When DB2 UDB processes SQL statements, each individual SQL request is mapped to a specific package. For a SQL statement to be processed, it must be associated with a DB2 UDB package. This is the case for application requests such as PREPARE, FETCH, and CLOSE. A more precise statement of how DB2 UDB processes SQL requests is to say that each individual request is mapped to a specific section entry within a specific package within DB2 UDB.
What is a package?
A package is a cluster of information that controls the compilation of any static SQL statement, partially controls the compilation of any dynamic SQL statement, and influences the execution of any SQL request issued within its scope. Package information includes items such as the optimization level used during compilation, whether blocking is used for eligible cursors during execution, and what degree of parallelism is used during execution. All of this information is stored as an entry representing the package in the SYSCAT.PACKAGES catalog table. For static SQL statements, a package also has a section associated with it for each statement. A section is the DB2 UDB executable version of a SQL statement. A package is used by DB2 UDB as a basic authorization control point. Privileges can be granted and revoked on the package as required to permit people to execute or maintain the package. This information is reflected in SYSCAT.PACKAGEAUTH.

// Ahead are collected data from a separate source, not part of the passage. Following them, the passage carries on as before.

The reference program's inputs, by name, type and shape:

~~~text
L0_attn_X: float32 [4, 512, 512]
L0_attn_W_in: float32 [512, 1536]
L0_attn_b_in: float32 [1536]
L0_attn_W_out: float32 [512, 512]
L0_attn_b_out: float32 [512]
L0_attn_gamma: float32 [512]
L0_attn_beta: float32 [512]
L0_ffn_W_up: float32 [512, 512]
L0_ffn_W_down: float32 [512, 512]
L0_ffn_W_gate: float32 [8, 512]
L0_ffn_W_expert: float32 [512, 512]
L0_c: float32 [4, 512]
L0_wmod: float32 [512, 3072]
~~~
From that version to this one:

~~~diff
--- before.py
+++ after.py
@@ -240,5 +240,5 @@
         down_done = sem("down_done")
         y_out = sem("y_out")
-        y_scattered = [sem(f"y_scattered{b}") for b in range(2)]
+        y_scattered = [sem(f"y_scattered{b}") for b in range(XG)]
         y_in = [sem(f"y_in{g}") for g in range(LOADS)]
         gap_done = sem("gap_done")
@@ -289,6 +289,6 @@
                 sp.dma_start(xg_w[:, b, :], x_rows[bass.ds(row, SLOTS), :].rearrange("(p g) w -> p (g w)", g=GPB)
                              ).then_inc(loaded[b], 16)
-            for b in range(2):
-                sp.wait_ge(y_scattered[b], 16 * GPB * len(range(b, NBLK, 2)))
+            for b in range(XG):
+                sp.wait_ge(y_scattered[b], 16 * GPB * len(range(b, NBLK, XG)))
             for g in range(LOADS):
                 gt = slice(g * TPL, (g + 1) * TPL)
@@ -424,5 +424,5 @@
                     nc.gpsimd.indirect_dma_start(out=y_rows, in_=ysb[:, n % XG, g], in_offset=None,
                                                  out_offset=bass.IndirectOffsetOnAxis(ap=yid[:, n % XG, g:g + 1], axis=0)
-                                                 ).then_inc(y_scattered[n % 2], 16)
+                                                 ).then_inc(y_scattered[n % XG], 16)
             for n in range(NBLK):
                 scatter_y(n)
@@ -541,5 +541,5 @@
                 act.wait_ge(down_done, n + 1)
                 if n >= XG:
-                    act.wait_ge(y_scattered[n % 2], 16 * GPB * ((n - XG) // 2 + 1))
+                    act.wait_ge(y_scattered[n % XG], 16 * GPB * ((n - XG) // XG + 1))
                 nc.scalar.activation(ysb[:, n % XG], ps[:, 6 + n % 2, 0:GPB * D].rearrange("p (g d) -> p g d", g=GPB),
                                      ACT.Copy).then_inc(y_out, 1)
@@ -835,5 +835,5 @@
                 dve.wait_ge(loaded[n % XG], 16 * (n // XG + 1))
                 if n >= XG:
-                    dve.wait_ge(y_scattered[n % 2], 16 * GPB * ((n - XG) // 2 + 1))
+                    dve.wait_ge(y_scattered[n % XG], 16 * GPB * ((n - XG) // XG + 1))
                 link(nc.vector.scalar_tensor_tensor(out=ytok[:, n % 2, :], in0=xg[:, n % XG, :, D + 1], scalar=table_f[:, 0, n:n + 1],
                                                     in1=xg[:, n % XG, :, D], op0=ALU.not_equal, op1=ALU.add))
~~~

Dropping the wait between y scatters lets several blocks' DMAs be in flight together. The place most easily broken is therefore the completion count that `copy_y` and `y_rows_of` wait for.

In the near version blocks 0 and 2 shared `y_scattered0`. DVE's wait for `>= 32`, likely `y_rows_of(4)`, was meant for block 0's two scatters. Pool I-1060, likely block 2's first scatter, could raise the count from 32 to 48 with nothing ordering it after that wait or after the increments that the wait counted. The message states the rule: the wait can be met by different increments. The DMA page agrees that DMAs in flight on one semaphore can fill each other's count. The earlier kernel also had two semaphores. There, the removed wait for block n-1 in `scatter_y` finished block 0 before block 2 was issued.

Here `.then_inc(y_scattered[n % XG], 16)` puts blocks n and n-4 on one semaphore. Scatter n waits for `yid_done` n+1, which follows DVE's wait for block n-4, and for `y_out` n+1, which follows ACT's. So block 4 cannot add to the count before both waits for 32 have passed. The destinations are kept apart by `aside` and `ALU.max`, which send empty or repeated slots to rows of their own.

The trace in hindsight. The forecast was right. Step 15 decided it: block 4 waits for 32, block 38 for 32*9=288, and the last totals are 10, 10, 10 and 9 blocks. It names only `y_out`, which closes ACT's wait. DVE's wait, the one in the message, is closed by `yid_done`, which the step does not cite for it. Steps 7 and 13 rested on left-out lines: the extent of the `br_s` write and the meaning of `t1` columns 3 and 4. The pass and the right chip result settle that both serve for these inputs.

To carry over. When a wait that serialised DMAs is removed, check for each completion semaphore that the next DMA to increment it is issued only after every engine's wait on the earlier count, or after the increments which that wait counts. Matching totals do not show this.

Why are packages necessary?
Packages must exist for the user to be able to execute SQL statements against DB2 UDB.
An application can be written using pure static SQL, a mix of static and dynamic SQL, or pure dynamic SQL. All of these approaches are supported within DB2 UDB through the use of packages.
Static SQL statements are pre-compiled and have a pre-existing access path and therefore do not have to be compiled by the DB2 SQL compiler at run time. They are executed under the authorization of the user who bound the package rather than under that of the run-time user.
Dynamic SQL statements are compiled at run time, under the authorization of the run-time user, and must be used when all or part of the SQL statement is generated during application run time. This is the most common case with ODBC applications. Dynamic SQL statements incur a higher startup cost, but do not have to be recompiled when they are reused. They also use a more optimized access path based on current database statistics.
What is a section entry?
Because an application can have many different SQL statements of both a static and dynamic nature, so can a package. To keep the context of the individual SQL statements clear and to avoid having to provide this information with each request, DB2 UDB subdivides a package into smaller units called section entries. A section entry contains information about the SQL statement itself (if any exists) and about the context in which the SQL statement was found in the application. For example, for a cursor, the section entry contains the name of the cursor, whether it is a WITH HOLD cursor or not, and whether the cursor was defined FOR UPDATE. During execution, a section entry contains information about the current status of any section associated with it. It also performs the same function for the state of any associated application cursors. For dynamic SQL statements, the section entry stored with a package is empty and simply acts as a "bookmark."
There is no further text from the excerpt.